日本虜にした「愛子スマイル」 モーグル上村が語った“最後の自己満足”に五十嵐共感

ともに1979年生まれの同級生である五十嵐亮太さん(左)と上村愛子さん【写真:荒川祐史】
ともに1979年生まれの同級生である五十嵐亮太さん(左)と上村愛子さん【写真:荒川祐史】

最後の五輪決勝で見せた自分らしい滑り「思いっきりいこう!」

上村:そうなんです(笑)。五輪では予選で2本滑って上位20人が決勝に進み、決勝では1本目で12人、2本目で6人に絞られます。最後の3本目、スーパーファイナルまで残るには1つでも減点されると残れない。だから、最後のソチでは、予選から決勝2本目まではめちゃくちゃ抑えて、ミスがないよう攻める滑りはしなかったんです。ギリギリ6位でスーパーファイナルに残り、「もういいんだ、思いっきりいこう!」と攻める滑りをしたらタイムが1秒も縮みました(笑)。

五十嵐:見ている人には「上村さん、守りに入っているな」と分かるんですか?

上村:私にとって“守り”でも、ジャッジは減点要素の少ない滑りを求めるから評価されるんですよ。だから、技術で攻める私の滑りは一旦置いておいて、最後の6人に入る戦いをしなければいけない。そして、最後の1本では自分の滑りをしようと。

五十嵐:勝つためには大切なアプローチですよね。

上村:最後に自分の滑りをすると、会場やテレビで見てくれた人の心は鷲づかみにする。一方、ジャッジの評価は「ここまで安定して滑ってきたのに……」と低い(笑)。それでも最後の五輪で後悔するのは嫌だという気持ちが強かった。それこそ自己満足ですよね。点数は伸びなかったけど、攻めてタイムを伸ばしたし、皆さんに「最高だった!」と言ってもらえたので、そっちを取ろうと(笑)。

五十嵐:上村さん、穏やかに話すし、落ち着いた感じですけど、勝負に関しては結構やんちゃだな(笑)。本当は激しくバーンっていきたいタイプ。

上村:そう、負けず嫌いなんです(笑)。

五十嵐:でも、その方が華があるし、見ていて面白いから、人を惹きつける魅力になる。長く応援されたのも、そこなんでしょうね。普段は全然そんな雰囲気はないけど、心ではメラメラと(笑)。家で旦那さん(アルペン元日本代表・皆川賢太郎さん)といる時に、アスリートで強気な面が出ることもあるんじゃないですか。

上村:戦う気持ちは家に持ち込まないようにしていたので、あまりないと思いますよ。

五十嵐:僕は持ち込まないつもりでいたけど、勝ち負けに左右されることもあって、結果として持ち込んでいたことがありましたね。

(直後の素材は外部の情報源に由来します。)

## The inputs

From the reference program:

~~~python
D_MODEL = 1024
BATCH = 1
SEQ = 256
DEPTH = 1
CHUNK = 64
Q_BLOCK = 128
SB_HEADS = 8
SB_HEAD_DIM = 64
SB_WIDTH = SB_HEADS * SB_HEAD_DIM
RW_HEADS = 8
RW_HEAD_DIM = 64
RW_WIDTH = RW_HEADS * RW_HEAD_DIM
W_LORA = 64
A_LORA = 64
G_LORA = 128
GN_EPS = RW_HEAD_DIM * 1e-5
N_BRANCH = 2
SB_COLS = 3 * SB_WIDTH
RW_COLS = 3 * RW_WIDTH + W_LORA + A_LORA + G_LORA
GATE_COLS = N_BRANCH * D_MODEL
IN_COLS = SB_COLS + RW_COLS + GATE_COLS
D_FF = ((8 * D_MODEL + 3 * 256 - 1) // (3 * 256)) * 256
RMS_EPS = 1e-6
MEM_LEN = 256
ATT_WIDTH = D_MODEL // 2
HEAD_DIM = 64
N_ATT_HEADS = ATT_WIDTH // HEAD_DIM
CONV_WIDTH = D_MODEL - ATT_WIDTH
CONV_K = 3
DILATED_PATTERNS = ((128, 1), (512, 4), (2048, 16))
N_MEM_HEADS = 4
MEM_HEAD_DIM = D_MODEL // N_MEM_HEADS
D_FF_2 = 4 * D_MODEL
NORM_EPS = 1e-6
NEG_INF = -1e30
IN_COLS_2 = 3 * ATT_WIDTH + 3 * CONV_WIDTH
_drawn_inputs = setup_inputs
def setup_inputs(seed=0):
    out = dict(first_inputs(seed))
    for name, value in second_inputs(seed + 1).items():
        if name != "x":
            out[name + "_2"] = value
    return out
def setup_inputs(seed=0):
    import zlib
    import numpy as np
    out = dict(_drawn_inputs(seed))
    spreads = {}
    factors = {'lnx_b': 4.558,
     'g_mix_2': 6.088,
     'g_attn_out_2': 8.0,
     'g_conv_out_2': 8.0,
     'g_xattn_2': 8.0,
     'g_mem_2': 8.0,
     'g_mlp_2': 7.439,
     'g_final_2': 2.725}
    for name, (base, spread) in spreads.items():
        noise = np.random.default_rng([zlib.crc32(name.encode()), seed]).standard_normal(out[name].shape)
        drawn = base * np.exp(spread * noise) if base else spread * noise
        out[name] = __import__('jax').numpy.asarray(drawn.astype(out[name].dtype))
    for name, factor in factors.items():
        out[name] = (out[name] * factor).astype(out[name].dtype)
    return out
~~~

上村:今と比べたら、確かに意見を言い合うことは多かったかも。持ち込んでいなかったと思うけど、相手から見たら……。

五十嵐:相手からすると、ね。これは旦那さんに聞いてみないと(笑)。

○上村愛子(うえむら・あいこ)1979年12月9日、兵庫県生まれ。2歳の時に長野へ転居してから、雪やスキーと身近に育つ。中学2年生でアルペンスキーからモーグルに転向し、高校3年生だった1998年に長野五輪に出場し、7位入賞。2014年のソチまで五輪5大会連続入賞した。2007~08シーズンには日本人初のW杯年間総合優勝の快挙。2014年に引退後は競技の普及や環境活動などに取り組んでいる。11月9日にイラストを手掛けた絵本「ゆきゆきだいすき」(小学館)が出版された。